The Conservative Hispanic Society even has a Facebook page:

  • Leticia Gutierrez Ablaza No!! He is the reason my dad left Cali and moved us tho Houston. He stopped working as a labor farm worker soon after Ceasar started unoinizing. He said C C was a mafioso who only looked out for his pockets and didn’t care about the people. My dad’s words.
    Cesar Chavez
  • Daniel Cardenas My grandfather worked in the fields in California and he did not much like Cesar Chavez either.
  • Elizabeth Raquel Sanchez Cesar Chavez considered his time in the Navy the worst time of his life! He may be a hero to farm workers, but he is not deserving of this prestigious honor!! This is a disgrace and an outrage!

As for John Murtha:

Mr. Mabus was also wrong to name the amphibious ship LPD-26 after the late Rep. John P. Murtha, breaking with the tradition of naming San Antonio class ships after U.S. cities.

Although Murtha was a Marine, he was criticized by veterans groups for calling the U.S. Marines facing charges for killing 24 Iraqis in Haditha, Iraq, in 2005 “cold blooded killers.”

Almost all the charges were later dropped. When Murtha died in 2010, an extensive federal corruption investigation was underway against him.

His name is not fit to carry our heroes to war.

John Murtha with Code Pink (the folks who vandalized the USMC Recruiting Center in Berkeley, CA)

I am not going to comment more extensively on either gentlemen other than to stress how important a ship’s name is. A friend of mine served aboard the USS Robert Stethem:

Robert Dean Stethem (November 17, 1961 – June 15, 1985) was a United States Navy Seabee diver who was killed by Hezbollah militants during thehijacking of the commercial airliner he was aboard: TWA Flight 847. His Navy rating was Steel Worker Second Class (SW2).

And he told me of running into SeaBees who tried to buy his command ballcap off his head. So naming a ship is a highly personal affair. Neither Murtha nor Chavez appear to be the best choice. What do you think?
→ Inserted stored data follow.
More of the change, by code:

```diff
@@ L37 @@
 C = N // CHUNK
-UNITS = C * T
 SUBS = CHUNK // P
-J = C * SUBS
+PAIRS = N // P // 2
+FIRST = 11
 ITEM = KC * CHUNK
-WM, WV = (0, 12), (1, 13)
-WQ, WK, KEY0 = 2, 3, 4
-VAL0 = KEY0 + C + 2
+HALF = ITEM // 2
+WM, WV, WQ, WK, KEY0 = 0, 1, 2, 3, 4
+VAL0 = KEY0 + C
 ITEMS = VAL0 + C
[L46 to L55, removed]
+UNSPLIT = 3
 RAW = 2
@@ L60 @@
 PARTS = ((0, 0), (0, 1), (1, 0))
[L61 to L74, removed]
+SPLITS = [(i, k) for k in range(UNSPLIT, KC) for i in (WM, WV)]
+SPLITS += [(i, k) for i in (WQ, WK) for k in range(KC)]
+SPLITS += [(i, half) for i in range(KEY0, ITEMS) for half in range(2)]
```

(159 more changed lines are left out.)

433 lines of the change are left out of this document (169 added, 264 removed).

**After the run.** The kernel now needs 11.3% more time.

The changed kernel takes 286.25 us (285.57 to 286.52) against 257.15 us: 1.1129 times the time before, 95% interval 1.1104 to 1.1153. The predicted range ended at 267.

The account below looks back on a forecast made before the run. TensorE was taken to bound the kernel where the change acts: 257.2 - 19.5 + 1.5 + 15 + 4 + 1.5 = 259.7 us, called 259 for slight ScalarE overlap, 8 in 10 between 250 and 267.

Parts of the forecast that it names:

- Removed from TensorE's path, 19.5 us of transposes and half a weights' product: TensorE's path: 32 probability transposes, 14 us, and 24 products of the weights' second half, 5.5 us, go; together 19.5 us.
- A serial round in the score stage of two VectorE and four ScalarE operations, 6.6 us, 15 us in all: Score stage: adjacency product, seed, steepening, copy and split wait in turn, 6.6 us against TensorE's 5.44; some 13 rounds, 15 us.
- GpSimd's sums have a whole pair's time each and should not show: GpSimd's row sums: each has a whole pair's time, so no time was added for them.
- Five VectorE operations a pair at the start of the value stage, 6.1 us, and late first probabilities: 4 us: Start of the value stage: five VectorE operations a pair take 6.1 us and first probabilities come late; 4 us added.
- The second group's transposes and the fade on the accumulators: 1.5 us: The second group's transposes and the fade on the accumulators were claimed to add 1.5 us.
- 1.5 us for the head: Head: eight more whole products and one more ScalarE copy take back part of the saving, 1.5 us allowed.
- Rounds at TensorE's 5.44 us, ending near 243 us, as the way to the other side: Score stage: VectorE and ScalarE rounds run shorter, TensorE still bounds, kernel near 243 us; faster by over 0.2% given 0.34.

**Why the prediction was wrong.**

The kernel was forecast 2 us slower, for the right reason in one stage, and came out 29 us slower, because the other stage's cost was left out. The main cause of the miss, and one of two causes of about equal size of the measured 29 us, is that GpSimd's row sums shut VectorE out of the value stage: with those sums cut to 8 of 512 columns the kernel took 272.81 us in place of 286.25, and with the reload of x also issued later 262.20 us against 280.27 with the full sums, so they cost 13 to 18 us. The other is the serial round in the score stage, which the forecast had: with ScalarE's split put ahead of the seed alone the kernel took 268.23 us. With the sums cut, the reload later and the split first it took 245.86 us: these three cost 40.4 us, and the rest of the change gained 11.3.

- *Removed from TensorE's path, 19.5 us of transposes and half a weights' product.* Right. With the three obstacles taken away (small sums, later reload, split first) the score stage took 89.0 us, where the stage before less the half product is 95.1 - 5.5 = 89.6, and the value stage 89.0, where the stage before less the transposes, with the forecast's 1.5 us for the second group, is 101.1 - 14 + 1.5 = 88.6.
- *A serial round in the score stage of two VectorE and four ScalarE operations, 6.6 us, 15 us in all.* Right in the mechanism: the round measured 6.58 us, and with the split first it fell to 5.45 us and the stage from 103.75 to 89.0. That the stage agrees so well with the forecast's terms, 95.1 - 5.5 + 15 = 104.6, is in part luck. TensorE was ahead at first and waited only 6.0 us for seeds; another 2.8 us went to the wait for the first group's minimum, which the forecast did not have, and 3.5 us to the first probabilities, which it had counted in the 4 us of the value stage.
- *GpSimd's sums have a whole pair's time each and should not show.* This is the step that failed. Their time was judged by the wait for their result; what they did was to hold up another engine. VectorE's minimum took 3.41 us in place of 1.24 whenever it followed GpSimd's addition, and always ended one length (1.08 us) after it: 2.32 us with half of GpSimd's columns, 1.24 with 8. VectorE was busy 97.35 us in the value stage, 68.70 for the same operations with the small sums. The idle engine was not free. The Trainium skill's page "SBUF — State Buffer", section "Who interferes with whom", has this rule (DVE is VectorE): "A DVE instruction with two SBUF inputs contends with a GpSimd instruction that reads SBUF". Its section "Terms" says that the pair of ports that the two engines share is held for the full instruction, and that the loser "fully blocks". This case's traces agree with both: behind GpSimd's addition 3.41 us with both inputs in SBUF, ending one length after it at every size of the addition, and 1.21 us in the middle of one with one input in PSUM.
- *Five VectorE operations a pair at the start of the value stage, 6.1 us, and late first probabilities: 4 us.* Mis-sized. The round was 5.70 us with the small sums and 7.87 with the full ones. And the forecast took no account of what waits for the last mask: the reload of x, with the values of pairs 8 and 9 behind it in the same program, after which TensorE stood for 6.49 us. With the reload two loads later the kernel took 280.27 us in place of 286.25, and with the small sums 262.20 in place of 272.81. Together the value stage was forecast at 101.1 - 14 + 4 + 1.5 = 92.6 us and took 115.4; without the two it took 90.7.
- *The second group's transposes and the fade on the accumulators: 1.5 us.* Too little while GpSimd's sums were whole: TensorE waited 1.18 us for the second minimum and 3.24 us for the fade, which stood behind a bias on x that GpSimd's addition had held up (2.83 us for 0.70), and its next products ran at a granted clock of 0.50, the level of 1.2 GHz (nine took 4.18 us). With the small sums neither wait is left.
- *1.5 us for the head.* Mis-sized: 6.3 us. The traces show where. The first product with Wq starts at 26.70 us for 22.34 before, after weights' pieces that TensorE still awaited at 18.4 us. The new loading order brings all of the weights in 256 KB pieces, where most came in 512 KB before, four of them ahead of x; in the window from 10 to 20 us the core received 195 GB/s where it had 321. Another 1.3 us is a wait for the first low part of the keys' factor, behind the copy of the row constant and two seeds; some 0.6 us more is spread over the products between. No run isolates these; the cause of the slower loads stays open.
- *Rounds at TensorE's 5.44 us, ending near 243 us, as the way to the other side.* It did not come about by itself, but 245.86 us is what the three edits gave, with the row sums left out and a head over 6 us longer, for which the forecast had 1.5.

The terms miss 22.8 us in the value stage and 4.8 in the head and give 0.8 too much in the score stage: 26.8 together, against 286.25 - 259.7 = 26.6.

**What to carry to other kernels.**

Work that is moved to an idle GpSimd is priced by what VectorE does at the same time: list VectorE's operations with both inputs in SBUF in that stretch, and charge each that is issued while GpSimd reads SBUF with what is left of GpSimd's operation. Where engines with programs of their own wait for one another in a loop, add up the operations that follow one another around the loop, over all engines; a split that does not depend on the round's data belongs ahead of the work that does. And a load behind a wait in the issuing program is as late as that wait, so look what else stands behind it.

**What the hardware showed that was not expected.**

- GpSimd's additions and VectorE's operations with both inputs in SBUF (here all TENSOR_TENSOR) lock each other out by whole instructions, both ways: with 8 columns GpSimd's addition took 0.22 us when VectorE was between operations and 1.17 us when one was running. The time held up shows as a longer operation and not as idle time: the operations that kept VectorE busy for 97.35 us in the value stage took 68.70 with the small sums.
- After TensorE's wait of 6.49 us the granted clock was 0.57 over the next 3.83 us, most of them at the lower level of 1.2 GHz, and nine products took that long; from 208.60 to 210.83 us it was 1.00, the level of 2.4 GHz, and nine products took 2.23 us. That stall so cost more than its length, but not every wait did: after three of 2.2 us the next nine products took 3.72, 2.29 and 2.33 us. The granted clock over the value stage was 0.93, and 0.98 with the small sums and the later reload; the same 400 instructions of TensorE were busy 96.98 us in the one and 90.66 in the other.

USS Robert Stethem, DDG-63

18 thoughts on “The USS John Murtha and the USS Cesar Chavez”

  1. Navy One…another controversial issue…I have to agree…neither of these classless individuals deserves the honor of have a ship named after them. I actually don’t care that we shouldn’t speak ill of the dead; in life, Jack Murtha was the most egregious jackass and representative of a sizable segment of a the 12th Congressional district of Pennsylvania for a number of years…his last years as their representative were not with any honor that I can discern. It may only be an opinion, and it does not say the man didn’t serve with honor as a Marine. His successive years should never have occasioned the unwarranted outburst and accusations against fellow Marines. He was proven wrong on most, if not all counts. And because of the investigations against him, he should never be considered for such an honor.
    And I can’t even speak to the worthiness of Cesar Chavez…if he didn’t like being in the Navy for a marginal two years, why would anyone think him a candidate worthy of naming a vessel after? I am sure there are many more who should be under consideration and certainly not these two…neither of them deserve this sort of honor…k

  2. The creeping political correctness of the military continues. Murtha should have died in a federal prison instead of Congress; the fact he didn’t is a black mark on that body and the Justice Dept. Chavez was a communist who most likely would have preferred to have his name on a Soviet nuclear sub. I’m sure he and his KGB handler are laughing about this honor in the circle of hell devoted to rogues and knaves.

    1. Recalling that Kerry insulted the intelligence of all members of the military during his unsuccessful presidental campaign, I think that it should be the USS Jon Carry Halp Us.

  3. IF they go through with the naming of these ships, the sad thing is none of the officers and sailors will be unable to refuse to serve aboard them. They will have to live with ridicule and loss of dignity by having to serve on board.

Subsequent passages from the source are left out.